それ以外に斬魄刀が保有者の前に姿を現した例外は、現時点では総隊長・京楽春水のみです。滅却師との戦いで瀕死の重傷を負った際に目の前に現れた時ですね。
これを「具象化は斬魄刀所有者の霊力を消費して行われる」と考えると説明がつきます。
更木は確かに底が知れないほどの霊力を持っています。技術開発局の人間にわざわざ霊力を制御する眼帯を造らせ、それを装着しても余りある霊力を誇っており、その強さは作中屈指です。
ですが、やちるが生まれてからずっと具象化の霊力を消費し続けているというのは、少し無理があるのではないでしょうか。
生まれる時点で「別の肉体として切り離した」とすれば、この霊力消費に関してすんなり解釈できそうです。あくまで一つの解釈として、ですが。
5.更木は何故やちるを生み出したのか
最後に、上記の仮説が正しいと仮定した上で、そもそも何故更木は己の力をわざわざ二つの肉体に分けたのか考えていきます。
5-1.孤独を埋めるため
スターク同様、これがシンプルかつ分かりやすいです。
彼は物心ついた時から最強であり、当時最強と謳われていた初代剣八・卯ノ花八千流ですら彼と対等に斬り合うことはできませんでした。
つまり彼は「強すぎるが故の孤独」をずっと味わっていたわけで、それを埋めるため(=側にいてくれる存在を欲して)やちるを生み出したのではないか、という可能性です。

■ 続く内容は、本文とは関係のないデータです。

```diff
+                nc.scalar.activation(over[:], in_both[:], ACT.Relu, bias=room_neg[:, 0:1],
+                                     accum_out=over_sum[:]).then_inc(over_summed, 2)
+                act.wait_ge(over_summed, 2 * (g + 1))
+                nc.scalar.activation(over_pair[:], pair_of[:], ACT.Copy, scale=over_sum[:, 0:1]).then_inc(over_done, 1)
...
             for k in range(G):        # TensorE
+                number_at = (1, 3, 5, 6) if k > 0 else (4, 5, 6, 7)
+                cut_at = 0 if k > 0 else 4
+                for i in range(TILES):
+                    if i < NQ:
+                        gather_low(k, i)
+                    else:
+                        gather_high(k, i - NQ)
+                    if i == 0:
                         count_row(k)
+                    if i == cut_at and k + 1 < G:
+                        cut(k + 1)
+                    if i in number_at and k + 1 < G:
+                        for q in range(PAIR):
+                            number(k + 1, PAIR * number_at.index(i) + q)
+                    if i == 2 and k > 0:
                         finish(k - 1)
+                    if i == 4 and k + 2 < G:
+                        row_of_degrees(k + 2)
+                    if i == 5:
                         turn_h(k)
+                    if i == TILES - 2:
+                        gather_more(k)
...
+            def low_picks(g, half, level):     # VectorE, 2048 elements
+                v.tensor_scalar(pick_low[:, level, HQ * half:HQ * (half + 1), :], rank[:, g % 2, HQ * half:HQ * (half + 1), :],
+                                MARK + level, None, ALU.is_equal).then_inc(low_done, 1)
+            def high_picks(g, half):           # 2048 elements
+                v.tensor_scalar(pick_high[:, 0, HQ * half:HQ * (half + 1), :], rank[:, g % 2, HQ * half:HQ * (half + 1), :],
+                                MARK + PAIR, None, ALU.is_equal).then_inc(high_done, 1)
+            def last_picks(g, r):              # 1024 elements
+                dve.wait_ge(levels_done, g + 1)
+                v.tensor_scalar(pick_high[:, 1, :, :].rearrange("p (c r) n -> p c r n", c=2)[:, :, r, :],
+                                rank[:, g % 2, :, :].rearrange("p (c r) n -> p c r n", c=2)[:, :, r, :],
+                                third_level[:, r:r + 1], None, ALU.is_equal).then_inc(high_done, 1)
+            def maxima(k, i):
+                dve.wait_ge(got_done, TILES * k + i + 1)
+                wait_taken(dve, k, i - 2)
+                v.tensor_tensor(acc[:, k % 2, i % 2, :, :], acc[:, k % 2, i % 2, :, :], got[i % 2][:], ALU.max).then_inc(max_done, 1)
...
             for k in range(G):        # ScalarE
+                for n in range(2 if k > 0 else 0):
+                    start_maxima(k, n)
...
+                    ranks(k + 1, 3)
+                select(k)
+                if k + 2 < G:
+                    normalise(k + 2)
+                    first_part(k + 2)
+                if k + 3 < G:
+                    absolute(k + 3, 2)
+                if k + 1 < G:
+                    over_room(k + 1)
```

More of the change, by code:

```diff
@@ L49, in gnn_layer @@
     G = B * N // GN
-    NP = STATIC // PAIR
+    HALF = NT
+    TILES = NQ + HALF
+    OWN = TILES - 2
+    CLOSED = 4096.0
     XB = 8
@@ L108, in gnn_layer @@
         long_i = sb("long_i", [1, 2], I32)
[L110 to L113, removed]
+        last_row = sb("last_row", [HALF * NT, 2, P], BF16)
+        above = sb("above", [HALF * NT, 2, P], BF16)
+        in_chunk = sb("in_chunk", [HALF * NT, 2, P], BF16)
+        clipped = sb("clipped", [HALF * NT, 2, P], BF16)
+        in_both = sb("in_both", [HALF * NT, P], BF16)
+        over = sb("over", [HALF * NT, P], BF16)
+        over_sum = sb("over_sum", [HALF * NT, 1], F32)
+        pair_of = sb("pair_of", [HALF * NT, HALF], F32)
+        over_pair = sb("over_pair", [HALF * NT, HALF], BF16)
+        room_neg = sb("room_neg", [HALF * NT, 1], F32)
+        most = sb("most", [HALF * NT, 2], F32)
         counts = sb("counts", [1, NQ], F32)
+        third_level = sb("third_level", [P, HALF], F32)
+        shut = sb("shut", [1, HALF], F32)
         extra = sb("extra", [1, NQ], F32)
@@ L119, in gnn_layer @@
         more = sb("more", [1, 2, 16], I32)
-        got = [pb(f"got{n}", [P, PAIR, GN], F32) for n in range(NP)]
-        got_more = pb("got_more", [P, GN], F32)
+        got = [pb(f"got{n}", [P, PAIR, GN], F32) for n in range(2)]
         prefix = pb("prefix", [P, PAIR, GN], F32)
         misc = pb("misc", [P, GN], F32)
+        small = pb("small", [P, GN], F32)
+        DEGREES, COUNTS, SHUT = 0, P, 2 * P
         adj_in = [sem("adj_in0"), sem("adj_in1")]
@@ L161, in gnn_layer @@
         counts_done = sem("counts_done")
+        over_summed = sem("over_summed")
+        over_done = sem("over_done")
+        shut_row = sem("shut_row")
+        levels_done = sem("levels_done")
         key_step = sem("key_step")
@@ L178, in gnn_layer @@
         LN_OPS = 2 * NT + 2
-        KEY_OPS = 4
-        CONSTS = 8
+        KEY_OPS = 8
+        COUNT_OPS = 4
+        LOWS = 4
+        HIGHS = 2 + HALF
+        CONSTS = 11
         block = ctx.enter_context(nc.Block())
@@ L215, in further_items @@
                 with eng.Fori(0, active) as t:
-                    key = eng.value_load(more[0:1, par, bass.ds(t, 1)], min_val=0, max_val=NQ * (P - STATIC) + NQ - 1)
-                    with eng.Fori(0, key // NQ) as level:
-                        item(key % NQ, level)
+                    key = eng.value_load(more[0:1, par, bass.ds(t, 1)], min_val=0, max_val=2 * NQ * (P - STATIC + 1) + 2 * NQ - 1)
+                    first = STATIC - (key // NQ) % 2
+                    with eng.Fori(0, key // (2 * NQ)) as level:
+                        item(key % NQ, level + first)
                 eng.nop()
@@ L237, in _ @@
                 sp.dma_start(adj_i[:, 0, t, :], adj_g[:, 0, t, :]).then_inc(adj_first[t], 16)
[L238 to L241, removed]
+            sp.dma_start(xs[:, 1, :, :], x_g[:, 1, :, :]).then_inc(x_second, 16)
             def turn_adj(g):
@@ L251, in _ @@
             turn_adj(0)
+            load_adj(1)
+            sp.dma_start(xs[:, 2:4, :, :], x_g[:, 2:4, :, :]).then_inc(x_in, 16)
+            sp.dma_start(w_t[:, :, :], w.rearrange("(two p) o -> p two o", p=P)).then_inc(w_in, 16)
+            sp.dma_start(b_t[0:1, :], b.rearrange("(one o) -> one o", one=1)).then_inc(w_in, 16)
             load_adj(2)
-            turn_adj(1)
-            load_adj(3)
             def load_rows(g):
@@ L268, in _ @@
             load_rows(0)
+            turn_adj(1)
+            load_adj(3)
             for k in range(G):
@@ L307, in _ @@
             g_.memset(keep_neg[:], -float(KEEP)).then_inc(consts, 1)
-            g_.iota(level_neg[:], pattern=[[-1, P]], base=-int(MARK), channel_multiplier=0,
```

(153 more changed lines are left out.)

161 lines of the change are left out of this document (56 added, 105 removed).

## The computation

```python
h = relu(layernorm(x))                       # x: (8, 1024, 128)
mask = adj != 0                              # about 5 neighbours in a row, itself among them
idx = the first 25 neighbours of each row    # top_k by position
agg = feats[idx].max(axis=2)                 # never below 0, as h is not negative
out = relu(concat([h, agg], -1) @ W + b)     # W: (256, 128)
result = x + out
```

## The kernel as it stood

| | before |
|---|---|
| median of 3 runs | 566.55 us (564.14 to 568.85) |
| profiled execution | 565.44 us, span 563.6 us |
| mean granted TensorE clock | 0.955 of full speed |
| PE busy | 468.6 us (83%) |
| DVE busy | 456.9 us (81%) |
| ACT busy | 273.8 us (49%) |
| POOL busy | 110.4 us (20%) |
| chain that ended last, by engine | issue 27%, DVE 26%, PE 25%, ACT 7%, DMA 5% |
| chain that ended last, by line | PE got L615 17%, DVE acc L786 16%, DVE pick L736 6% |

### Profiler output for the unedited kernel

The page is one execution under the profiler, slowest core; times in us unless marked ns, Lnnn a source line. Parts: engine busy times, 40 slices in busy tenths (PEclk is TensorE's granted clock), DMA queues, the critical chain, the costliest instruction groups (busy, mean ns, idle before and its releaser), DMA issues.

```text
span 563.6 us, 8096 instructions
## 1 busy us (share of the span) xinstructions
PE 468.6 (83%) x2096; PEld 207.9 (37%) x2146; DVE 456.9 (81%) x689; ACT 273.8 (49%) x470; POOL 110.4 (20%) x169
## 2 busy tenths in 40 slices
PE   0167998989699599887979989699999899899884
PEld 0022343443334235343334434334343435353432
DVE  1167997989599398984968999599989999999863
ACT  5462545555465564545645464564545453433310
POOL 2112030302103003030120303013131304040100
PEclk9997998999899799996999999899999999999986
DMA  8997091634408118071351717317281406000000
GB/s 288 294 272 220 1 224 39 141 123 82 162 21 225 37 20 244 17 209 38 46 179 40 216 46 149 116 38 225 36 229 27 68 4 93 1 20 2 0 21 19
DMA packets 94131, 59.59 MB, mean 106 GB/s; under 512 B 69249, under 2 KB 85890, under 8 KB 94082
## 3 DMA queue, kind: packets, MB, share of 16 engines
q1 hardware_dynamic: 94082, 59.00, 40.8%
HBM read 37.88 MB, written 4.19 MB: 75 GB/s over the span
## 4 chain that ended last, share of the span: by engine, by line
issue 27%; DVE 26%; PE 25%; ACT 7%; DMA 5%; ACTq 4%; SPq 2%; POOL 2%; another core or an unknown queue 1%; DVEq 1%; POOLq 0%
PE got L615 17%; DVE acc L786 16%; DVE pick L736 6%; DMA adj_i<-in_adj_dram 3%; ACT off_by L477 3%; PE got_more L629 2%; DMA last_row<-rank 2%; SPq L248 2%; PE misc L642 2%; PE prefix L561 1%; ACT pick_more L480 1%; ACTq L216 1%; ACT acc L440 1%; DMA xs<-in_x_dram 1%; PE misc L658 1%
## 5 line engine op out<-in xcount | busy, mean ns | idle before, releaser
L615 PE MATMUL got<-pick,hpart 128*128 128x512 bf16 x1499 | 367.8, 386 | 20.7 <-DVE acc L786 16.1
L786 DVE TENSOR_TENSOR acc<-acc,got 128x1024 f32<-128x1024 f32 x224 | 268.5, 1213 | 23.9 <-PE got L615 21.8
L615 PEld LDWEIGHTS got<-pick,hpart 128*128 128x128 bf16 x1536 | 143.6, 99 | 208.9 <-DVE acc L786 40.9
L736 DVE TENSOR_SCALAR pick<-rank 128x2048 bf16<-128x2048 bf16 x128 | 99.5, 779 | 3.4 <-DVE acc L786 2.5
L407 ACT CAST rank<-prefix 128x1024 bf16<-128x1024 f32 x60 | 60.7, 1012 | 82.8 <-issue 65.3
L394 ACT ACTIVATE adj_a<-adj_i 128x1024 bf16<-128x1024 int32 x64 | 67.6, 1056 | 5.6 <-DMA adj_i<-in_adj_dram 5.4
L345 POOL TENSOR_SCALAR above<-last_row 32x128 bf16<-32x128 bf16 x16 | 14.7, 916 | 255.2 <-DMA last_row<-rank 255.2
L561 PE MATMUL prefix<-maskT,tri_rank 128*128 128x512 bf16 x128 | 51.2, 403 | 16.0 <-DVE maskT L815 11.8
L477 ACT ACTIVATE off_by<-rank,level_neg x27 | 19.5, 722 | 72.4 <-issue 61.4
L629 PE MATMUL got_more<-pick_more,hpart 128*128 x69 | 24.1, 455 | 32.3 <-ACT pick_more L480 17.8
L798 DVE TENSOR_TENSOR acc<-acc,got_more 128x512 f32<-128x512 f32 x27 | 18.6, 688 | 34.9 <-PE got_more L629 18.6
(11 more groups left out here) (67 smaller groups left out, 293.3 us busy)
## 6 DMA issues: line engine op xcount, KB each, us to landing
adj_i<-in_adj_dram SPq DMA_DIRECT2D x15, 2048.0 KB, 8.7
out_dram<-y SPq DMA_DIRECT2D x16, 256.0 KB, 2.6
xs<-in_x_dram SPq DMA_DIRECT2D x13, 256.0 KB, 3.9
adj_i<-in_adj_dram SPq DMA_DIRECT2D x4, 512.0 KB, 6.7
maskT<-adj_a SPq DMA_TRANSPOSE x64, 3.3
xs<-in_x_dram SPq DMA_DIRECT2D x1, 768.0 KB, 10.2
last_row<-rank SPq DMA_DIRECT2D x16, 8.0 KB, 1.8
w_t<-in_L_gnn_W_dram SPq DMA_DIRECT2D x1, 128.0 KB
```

やちるの姿が少女なのも、近くにいても気に留めない(=交戦対象として認識しない)存在として彼が無意識に作り上げたと考えると納得できます。
5-2.大きすぎる力を無意識で制御するため
更木の力は、卍解として完全解放すると彼の肉体が耐えられないほど大きなものです。そのまま放っておけば大きすぎる力が彼本人を殺してしまう。

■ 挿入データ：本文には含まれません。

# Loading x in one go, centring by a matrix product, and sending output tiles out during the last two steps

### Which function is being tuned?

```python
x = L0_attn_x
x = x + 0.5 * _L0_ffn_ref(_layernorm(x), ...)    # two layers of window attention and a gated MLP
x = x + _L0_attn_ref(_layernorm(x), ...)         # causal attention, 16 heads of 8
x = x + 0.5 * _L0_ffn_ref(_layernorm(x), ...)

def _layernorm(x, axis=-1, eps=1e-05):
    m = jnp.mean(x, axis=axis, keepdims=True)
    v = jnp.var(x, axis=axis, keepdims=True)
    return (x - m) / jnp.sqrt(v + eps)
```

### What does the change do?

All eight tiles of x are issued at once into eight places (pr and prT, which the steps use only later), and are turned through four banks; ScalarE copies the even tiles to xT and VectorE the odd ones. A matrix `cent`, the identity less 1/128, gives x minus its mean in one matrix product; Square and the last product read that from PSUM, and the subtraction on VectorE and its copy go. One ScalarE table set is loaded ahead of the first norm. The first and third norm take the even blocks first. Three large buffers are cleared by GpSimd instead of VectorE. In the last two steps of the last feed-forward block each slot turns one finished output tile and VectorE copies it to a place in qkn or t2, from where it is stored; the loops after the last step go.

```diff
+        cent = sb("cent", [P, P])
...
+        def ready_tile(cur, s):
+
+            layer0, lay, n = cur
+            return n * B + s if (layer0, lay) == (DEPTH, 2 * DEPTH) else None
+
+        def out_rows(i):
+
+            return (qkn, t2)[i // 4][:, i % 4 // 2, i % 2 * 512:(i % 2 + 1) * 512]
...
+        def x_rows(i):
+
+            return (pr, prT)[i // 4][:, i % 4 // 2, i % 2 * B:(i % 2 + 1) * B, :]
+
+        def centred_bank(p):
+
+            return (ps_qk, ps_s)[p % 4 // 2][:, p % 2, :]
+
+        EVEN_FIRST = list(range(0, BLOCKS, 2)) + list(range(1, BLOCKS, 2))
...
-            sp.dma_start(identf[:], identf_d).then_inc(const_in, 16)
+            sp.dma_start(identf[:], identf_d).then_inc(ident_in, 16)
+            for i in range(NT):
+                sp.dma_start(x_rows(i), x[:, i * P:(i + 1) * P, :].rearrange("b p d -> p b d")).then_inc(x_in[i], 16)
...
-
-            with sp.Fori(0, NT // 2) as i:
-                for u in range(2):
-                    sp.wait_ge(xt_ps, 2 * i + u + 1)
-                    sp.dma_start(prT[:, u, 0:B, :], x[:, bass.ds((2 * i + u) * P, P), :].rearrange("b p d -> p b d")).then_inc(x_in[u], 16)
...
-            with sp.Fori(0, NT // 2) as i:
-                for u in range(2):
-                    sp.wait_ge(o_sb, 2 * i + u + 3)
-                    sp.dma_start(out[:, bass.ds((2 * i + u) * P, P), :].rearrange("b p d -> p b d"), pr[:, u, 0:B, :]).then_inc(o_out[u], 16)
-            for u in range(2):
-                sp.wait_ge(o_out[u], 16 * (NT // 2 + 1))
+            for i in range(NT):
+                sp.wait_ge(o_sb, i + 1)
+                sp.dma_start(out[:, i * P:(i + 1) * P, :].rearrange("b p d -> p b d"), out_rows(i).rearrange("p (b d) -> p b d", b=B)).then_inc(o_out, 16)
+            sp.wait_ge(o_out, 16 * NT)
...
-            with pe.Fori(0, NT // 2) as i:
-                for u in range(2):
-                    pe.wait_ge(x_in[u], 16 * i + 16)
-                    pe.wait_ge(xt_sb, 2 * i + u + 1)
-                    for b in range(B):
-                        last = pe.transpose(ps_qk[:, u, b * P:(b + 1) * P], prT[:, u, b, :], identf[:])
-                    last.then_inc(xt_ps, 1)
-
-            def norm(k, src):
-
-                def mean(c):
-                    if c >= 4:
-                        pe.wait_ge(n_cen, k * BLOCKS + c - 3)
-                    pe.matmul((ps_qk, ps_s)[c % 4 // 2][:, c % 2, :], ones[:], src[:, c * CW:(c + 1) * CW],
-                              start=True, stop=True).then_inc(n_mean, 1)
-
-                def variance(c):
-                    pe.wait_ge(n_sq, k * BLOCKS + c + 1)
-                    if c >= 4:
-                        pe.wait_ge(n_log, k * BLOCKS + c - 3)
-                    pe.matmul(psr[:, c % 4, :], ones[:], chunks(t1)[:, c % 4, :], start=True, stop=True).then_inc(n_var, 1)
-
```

そもそも更木は八千流との一戦後に無意識に制御しており、彼が自身の力をセーブすることに関しては前例があります。
仮に更木が自分の力を「斬魄刀」の形状で封印していたとすると、彼はその力を自分の意思で自在に引き出せることになります。それはつまり、彼自身の死に直結する。
それを無意識で分かっていたからこそ、彼は自身の力の核をやちるという別の肉体に切り分けたのではないでしょうか。意思を持った別の肉体であれば、力の貸与や斬魄刀の解放を拒むことができます。

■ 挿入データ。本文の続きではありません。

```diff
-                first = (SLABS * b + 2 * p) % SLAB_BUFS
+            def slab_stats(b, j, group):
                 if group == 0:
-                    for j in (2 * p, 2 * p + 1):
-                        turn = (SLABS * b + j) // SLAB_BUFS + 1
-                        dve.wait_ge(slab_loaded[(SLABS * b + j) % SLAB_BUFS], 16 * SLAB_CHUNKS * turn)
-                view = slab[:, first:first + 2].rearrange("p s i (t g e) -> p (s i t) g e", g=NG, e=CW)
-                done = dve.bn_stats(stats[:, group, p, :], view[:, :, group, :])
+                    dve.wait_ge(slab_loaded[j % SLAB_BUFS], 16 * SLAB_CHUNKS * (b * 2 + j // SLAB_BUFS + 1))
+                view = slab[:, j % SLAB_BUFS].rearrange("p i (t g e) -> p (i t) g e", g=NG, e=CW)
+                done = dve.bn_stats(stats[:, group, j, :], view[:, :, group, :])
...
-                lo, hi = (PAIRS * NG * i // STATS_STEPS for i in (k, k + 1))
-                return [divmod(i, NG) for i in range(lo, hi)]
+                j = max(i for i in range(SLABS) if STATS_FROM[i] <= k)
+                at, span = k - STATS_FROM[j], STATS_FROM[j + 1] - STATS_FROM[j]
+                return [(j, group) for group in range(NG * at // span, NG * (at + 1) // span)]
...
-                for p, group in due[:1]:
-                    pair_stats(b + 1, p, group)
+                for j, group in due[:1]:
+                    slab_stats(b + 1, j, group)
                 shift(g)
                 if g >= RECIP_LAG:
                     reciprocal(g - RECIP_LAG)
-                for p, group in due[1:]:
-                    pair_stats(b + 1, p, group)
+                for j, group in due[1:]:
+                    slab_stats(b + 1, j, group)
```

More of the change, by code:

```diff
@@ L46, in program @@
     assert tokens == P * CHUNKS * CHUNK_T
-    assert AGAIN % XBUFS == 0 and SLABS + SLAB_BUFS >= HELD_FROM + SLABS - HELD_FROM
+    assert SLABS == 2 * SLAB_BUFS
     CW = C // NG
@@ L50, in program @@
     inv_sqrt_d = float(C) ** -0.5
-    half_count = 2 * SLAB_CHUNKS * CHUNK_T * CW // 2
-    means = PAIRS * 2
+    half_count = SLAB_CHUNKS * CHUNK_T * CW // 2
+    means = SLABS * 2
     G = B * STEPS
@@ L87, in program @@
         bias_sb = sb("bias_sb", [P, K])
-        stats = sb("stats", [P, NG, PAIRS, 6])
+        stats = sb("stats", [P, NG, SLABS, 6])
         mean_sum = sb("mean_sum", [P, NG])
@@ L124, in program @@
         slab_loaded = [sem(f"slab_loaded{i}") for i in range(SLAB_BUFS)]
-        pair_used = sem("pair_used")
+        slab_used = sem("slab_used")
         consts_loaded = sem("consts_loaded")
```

さて、更木剣八と草鹿やちるに関する考察は以上となります。
既に巷でよく見かける説ですが、後半に関しては僕自身が作品を読んでいて特に疑問に思った点をまとめているので、それなりにオリジナリティがあるのではと勝手に思っています。
BLEACHは名作ですが、その設定には謎も多く、考察の余地が多くあります。
個人的には設定が全て明かされる作品と同じくらい、読者が自由に考察できる作品も好きなので、自分の一番好きな作品がそういう作品であったこと、僕は本当に嬉しく思います。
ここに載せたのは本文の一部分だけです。